I was just submitting my postdoc extension form today that I saw some new applications on the office desk. Some of these new PhD graduates had 16+ papers and many awards already. I felt so terrible as I only have 6 papers so far.

I know that quantity of papers are really not as important as the quality and citation, but still 16+ papers sounds scary and competitive.

I'm very upset about the number of my papers. It is not my fault actually because the project that I am working on is production of a recombinant virus, and those who have done it know that it's really difficult. My two students and I literally go through hell everyday. Last year we only managed to publish one paper and submit one whole genome sequence to NCBI. Now we are halfway through the genome assembly, but it's really difficult to predict when it will end. Even if it ends it will only give me one paper and one patent. Not more than that. And when it comes to finding a new job the number of papers is a really important parameter.


Don't feel bad. 6 papers can be regarded as very productive.


Curtis, no worries. Is not about the amount, but the quality matters. Imagine 1 Nature/Science vs 10 unindexed journal?
Also, different field different amount papers produced. There is one chemistry Professor in my university produce extremely lots of paper a year (used to be near to 150 papers a year) in Acta Crystallographica..
But as you know, he is not in biological we can't compare apple with orange.

Be happy Bro.

-Adrian K-

I had this one colleague, that worked on mouse model for all her PhD and little big longer (together I think 7-8 years?) to finaly get ONE paper out of that. It's true that was her decision in the first place, she wanted to go big, but still eventhough it's Cancer Cell with impact 27, it's still one paper.

On the other hand I heard about some practice, that PhD student had to publish a paper each half a year, noone cared where (so logically nonindexed czech journals that take anything) but they had to write it. So these are two big extremes.
Also it matters if you are person doing the majority of project, or just do simple task for many (even high-impact) projects. In that case it's logical you can get 10 papers a year, some position near the end. If project takes years to finish, It's not possible to have paper from that every year.

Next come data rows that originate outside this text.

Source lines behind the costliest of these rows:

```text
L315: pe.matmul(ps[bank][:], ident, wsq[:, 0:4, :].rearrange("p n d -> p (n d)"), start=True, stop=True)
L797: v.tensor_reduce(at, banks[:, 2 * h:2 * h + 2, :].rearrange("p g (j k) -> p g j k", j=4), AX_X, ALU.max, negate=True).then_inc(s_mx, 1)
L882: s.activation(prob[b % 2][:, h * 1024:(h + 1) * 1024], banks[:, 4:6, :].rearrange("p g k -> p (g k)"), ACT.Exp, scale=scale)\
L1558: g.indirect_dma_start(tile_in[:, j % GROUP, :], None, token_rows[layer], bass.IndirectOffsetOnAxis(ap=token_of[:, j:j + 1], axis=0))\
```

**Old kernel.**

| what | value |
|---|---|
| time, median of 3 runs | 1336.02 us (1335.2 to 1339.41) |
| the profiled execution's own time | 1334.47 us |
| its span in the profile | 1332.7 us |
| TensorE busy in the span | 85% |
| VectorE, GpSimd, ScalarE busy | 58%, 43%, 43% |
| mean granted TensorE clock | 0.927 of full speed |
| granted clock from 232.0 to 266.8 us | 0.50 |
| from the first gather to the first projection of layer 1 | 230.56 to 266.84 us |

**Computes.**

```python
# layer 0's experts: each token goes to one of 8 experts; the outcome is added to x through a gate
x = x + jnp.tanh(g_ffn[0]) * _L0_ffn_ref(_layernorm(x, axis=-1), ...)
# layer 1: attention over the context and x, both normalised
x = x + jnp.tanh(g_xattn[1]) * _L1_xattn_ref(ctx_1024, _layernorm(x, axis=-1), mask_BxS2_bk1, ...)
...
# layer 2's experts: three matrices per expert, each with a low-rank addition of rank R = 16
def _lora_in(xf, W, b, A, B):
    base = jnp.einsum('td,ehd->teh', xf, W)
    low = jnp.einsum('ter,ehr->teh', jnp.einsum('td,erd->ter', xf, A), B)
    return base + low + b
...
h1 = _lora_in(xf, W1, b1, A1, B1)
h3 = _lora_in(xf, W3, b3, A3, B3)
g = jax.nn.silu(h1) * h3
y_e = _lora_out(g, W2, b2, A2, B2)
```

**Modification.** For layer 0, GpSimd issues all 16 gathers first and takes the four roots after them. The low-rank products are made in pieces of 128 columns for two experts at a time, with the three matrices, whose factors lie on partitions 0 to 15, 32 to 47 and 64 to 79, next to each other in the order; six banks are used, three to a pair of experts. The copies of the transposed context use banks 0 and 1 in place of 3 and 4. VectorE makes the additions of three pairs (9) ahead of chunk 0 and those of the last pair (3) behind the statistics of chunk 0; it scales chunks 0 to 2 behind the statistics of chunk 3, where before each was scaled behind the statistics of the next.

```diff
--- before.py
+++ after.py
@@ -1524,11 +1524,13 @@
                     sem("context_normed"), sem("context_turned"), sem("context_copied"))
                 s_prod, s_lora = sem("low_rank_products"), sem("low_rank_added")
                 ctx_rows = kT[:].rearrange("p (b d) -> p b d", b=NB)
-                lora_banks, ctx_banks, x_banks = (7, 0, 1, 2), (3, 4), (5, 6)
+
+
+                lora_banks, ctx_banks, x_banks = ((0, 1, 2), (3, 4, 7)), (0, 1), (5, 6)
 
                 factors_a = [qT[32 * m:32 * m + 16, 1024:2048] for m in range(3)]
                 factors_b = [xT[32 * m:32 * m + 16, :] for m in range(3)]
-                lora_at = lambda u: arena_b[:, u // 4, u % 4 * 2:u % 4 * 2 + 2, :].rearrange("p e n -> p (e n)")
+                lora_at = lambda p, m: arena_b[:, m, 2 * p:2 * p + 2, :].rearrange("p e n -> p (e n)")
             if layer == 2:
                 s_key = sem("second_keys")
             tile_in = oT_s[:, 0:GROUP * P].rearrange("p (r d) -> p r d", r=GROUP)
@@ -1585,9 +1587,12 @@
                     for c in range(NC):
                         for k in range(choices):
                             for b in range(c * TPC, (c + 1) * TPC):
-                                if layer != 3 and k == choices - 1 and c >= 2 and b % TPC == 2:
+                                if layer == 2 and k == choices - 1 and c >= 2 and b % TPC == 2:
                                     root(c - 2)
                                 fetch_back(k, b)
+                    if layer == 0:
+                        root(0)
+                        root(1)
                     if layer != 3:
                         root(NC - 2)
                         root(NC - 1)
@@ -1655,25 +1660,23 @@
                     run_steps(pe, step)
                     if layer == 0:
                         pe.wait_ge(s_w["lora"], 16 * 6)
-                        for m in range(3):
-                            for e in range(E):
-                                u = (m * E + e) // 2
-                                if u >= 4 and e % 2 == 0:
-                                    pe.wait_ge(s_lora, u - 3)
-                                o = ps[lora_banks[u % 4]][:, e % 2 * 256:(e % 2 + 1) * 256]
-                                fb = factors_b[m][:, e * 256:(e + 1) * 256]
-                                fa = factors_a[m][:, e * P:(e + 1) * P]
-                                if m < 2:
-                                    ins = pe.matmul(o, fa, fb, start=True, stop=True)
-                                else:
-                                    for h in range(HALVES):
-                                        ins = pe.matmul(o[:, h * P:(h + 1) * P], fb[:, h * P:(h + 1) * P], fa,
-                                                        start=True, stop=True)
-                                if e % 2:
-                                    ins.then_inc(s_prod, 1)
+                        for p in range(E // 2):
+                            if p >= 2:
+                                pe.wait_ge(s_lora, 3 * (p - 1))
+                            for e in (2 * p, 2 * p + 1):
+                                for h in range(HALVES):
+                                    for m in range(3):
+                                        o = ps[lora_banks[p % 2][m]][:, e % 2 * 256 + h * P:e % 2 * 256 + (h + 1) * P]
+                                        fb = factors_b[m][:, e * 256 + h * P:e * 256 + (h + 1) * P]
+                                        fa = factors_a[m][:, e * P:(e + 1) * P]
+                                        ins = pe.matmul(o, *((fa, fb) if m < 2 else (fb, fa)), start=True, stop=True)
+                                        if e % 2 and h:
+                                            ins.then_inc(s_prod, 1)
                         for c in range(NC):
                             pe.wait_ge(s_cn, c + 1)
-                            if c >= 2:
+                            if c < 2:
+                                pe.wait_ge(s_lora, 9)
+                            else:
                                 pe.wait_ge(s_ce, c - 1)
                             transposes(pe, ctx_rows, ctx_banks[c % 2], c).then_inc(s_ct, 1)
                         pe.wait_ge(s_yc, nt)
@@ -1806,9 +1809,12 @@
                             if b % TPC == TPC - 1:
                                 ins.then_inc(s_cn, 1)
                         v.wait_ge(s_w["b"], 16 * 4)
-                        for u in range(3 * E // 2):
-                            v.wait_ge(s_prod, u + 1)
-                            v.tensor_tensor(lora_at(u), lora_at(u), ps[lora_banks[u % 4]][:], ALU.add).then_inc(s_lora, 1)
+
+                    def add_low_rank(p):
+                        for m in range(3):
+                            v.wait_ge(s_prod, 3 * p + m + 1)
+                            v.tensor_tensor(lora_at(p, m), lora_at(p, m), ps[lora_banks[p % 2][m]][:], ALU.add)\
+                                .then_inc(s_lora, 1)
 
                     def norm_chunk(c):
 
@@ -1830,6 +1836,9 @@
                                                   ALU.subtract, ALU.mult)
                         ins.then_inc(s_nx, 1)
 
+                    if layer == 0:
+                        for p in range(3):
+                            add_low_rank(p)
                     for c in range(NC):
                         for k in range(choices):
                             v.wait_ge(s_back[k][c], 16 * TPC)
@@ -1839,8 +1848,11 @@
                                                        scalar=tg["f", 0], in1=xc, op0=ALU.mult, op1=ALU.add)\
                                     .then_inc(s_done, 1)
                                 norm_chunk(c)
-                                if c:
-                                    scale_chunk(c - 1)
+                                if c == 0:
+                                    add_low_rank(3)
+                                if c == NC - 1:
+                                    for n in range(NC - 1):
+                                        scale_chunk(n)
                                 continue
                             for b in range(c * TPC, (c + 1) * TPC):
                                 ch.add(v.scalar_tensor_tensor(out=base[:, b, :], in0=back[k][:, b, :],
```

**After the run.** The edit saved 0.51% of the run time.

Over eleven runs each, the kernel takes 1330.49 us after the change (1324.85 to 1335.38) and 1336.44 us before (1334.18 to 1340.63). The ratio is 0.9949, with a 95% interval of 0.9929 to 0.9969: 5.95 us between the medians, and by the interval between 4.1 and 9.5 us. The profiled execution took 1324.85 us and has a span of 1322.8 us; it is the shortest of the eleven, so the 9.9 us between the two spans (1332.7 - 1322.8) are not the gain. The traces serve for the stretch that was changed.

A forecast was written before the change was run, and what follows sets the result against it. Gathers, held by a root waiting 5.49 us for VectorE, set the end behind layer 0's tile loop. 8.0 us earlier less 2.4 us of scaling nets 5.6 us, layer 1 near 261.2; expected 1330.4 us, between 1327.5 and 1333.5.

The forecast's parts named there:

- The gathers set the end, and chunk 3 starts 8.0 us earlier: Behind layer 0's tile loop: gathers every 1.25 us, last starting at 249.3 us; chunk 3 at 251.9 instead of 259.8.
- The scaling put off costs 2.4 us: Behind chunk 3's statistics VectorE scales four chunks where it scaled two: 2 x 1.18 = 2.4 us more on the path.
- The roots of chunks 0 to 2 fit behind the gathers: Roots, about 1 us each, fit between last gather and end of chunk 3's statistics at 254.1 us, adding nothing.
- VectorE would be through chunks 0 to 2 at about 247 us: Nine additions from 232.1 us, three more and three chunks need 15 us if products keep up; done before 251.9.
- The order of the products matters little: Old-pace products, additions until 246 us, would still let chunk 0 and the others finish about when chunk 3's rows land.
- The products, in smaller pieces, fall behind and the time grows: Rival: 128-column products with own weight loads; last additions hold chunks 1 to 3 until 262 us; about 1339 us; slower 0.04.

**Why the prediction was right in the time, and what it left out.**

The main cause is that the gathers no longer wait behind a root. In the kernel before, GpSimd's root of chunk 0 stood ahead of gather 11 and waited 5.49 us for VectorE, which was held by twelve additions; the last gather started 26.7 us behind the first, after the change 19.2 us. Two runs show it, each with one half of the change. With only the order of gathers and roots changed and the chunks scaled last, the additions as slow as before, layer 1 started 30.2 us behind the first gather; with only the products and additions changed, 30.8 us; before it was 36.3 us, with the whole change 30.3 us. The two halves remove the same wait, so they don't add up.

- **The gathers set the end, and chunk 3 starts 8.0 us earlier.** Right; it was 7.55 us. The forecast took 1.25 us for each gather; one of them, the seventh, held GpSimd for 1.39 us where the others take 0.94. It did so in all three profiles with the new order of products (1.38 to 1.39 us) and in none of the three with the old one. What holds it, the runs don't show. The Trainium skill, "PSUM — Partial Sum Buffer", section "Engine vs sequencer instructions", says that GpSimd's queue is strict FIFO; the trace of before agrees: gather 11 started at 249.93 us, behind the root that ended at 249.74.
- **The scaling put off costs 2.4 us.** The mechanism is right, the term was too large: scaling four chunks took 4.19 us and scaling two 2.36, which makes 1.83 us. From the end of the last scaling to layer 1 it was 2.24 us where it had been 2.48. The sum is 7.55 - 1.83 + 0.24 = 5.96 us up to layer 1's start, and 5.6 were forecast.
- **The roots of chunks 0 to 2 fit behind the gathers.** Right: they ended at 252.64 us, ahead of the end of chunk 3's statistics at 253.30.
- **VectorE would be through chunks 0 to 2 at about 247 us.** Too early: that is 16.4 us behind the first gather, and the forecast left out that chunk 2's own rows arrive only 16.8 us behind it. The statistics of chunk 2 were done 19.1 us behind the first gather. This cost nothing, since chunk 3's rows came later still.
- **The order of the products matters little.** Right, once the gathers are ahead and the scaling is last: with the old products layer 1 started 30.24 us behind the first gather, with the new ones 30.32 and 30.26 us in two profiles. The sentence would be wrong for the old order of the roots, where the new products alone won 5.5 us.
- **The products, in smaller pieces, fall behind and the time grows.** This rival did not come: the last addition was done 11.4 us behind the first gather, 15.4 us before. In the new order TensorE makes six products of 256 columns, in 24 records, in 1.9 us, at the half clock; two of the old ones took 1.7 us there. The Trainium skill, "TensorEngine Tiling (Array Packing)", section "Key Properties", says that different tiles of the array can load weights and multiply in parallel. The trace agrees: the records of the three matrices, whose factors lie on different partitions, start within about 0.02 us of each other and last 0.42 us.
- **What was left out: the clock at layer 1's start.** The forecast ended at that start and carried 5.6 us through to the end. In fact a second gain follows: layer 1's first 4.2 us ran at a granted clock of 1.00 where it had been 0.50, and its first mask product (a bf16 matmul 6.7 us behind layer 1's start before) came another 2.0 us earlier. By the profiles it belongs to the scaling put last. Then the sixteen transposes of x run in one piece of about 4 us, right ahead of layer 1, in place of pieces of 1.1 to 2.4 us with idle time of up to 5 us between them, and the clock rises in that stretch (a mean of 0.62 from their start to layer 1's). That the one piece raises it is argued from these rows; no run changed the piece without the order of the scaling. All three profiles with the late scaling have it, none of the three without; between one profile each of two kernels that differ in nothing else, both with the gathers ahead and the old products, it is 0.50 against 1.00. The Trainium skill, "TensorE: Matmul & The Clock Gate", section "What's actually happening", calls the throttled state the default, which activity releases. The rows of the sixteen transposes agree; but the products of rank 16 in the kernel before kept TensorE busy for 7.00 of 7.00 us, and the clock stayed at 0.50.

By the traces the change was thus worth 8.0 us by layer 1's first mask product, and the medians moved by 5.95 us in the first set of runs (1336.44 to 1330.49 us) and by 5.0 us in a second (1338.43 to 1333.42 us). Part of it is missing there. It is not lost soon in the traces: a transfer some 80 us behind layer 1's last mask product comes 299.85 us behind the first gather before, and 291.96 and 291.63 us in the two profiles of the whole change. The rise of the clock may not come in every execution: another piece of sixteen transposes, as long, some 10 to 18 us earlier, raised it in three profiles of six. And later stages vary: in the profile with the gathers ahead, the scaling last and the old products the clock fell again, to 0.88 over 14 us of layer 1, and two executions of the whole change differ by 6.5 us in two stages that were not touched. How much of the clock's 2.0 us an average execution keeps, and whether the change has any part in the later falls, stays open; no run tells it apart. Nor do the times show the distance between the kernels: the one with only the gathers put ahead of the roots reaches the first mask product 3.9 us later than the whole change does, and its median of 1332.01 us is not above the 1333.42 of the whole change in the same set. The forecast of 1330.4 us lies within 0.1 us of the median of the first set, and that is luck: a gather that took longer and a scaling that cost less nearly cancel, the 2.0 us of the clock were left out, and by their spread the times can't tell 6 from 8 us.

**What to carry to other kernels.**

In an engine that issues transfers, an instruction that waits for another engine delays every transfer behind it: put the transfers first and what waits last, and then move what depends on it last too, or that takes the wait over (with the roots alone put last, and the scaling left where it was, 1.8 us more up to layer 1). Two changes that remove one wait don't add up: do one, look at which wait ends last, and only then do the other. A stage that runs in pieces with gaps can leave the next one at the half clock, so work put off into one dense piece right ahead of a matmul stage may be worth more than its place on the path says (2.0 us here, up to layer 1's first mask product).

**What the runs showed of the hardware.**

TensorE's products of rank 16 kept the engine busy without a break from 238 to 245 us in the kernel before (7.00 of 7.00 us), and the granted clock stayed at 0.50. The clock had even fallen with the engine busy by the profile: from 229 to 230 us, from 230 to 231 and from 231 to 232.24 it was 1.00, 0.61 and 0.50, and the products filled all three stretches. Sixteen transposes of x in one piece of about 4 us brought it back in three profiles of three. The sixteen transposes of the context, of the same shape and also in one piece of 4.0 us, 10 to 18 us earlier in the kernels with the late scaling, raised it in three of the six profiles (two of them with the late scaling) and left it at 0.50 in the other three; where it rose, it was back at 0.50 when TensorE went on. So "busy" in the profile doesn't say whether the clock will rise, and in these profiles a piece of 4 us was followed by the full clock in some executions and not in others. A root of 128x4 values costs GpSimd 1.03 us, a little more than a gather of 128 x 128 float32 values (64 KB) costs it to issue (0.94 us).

Thanks guys...the other problem is that they would have raised my salary if I had more than 10 papers. But now I will be paid the same. If you are married then money is always a big issue.


Does they count review articles too? if yes it could be better option to write review.


yeah good point, i will.


Is this the trend of where early scientific research life is heading? Publish or perish?

In actual fact, 6 papers is considered as ok in most lab standards. I know some postdocs who only have one per year. With the ever increasing intensive review processes at 'higher' impact journals (>5), it seems like its harder to publish nowadays. Depends on the boss as well, I know those pumping out papers on the monthly basis at unindexed or 'low' impact journals. And the other end of the spectrum - a few in >5 impact journals. Thoughts?